Nuestra vida pasada es lo único que nos puede explicar quiénes somos, nuestras alegrías y tristezas, los pesos negativos que de manera inútil cargamos y debemos al fin soltar, así como también los recuerdos felices que atesoramos y en ocasiones nos dan fortaleza para enfrentar los momentos difíciles. Narrarla es una manera de dar las gracias a las personas que nos formaron o nos acompañaron en alguna parte del trayecto, incluso de felicitarnos por los logros pasados o por el simple hecho de permanecer vivos a pesar de los problemas enfrentados.

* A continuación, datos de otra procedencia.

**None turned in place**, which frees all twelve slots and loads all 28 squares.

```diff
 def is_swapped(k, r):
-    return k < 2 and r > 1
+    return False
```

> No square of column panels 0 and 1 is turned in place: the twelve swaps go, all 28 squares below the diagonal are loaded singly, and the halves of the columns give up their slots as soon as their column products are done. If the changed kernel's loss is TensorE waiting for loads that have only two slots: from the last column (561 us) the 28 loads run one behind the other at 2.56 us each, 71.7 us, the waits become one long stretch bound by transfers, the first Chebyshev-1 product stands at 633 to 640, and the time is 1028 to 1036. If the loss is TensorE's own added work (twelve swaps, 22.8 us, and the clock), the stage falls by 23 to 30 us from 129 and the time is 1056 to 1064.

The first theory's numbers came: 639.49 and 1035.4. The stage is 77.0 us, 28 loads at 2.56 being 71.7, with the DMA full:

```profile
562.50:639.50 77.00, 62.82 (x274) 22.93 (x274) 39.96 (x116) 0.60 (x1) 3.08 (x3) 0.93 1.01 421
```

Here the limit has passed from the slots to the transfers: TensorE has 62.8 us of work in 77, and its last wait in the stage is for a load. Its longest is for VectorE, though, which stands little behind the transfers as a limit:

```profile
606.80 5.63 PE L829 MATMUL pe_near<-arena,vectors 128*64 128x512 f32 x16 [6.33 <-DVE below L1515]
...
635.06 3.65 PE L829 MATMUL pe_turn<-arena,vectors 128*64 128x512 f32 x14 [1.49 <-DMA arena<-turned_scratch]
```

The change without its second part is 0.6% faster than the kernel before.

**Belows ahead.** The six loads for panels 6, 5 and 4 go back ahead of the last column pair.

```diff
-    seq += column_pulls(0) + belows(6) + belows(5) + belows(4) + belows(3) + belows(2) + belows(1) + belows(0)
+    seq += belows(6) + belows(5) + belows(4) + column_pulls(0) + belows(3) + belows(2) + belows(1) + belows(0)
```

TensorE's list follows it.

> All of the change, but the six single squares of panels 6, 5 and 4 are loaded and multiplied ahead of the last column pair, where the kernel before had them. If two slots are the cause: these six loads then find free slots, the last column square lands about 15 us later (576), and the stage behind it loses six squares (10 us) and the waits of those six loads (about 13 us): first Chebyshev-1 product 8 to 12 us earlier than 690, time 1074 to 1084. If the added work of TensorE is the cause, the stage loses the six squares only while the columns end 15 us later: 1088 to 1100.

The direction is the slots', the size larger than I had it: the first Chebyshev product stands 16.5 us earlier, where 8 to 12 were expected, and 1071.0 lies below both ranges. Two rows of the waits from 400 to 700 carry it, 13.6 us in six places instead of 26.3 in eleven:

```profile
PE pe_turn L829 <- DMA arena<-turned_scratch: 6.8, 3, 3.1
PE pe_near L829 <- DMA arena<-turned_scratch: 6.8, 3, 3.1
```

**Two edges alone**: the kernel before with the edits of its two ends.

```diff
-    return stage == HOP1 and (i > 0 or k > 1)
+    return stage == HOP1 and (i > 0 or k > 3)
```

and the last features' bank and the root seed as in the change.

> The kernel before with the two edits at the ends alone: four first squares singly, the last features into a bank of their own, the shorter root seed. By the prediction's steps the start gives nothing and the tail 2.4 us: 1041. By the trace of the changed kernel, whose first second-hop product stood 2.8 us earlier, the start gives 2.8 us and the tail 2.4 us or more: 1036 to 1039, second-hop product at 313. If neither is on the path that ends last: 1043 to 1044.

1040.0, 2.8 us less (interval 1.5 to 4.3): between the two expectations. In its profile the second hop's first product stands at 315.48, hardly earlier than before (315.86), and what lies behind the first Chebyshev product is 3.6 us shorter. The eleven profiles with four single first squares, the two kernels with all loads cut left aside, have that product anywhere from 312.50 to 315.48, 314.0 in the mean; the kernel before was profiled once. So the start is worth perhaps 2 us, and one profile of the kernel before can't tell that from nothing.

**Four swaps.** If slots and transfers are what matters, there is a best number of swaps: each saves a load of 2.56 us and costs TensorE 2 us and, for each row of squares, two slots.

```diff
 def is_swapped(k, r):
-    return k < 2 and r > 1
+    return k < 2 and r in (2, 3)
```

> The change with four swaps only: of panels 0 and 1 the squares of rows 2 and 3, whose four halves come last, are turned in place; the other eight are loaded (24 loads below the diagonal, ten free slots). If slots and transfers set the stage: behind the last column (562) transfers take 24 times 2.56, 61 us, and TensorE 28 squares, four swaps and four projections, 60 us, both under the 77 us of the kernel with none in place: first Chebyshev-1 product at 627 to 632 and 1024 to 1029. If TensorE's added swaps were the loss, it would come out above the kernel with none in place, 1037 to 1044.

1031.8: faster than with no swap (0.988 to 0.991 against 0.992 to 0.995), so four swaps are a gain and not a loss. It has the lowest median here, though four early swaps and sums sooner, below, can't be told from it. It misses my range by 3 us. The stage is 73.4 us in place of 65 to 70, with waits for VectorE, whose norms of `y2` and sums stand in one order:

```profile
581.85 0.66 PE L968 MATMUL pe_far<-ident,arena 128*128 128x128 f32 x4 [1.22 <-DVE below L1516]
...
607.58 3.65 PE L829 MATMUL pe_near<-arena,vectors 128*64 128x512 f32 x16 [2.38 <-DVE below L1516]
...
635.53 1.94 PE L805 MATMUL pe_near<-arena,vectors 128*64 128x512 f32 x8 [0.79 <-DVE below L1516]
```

Transmitir nuestras historias a nuestros hijos, hijas, amistades, parientes y a quien guste leernos, no solo es una forma agradable de reivindicar nuestras vidas personales y familiares, sino de entender la historia desde una manera diferente, desde lo personal y cotidiano. Resulta alentador poder escribir nuestra propia historia no solo como una narrativa de hechos y circunstancias, sino también considerando las emociones y sentimientos que los acompañaron. Reconocer eso que nos caracteriza como humanos (as) y que las ciencias sociales convencionales y las metodologías tradicionales generalmente ignoran o esconden en pro de la mal llamada “objetividad”.
Aunque también puede resultar aterrador intentar vernos en el espejo sin maquillajes ni disfraz que cubra imperfecciones y exhibirnos así al mundo. Hablar de esas verdades que nos enseñaron a callar o por lo menos disimular puede despertar auténticas tormentas o ser incómodas para familiares y amigos. Pero por lo general son precisamente esas partes de nuestras vidas, las más ocultas y negadas, las que urge descubrir y develar, porque son las que mejor explican lo que somos, lo que hemos logrado y lo que nos falta por alcanzar.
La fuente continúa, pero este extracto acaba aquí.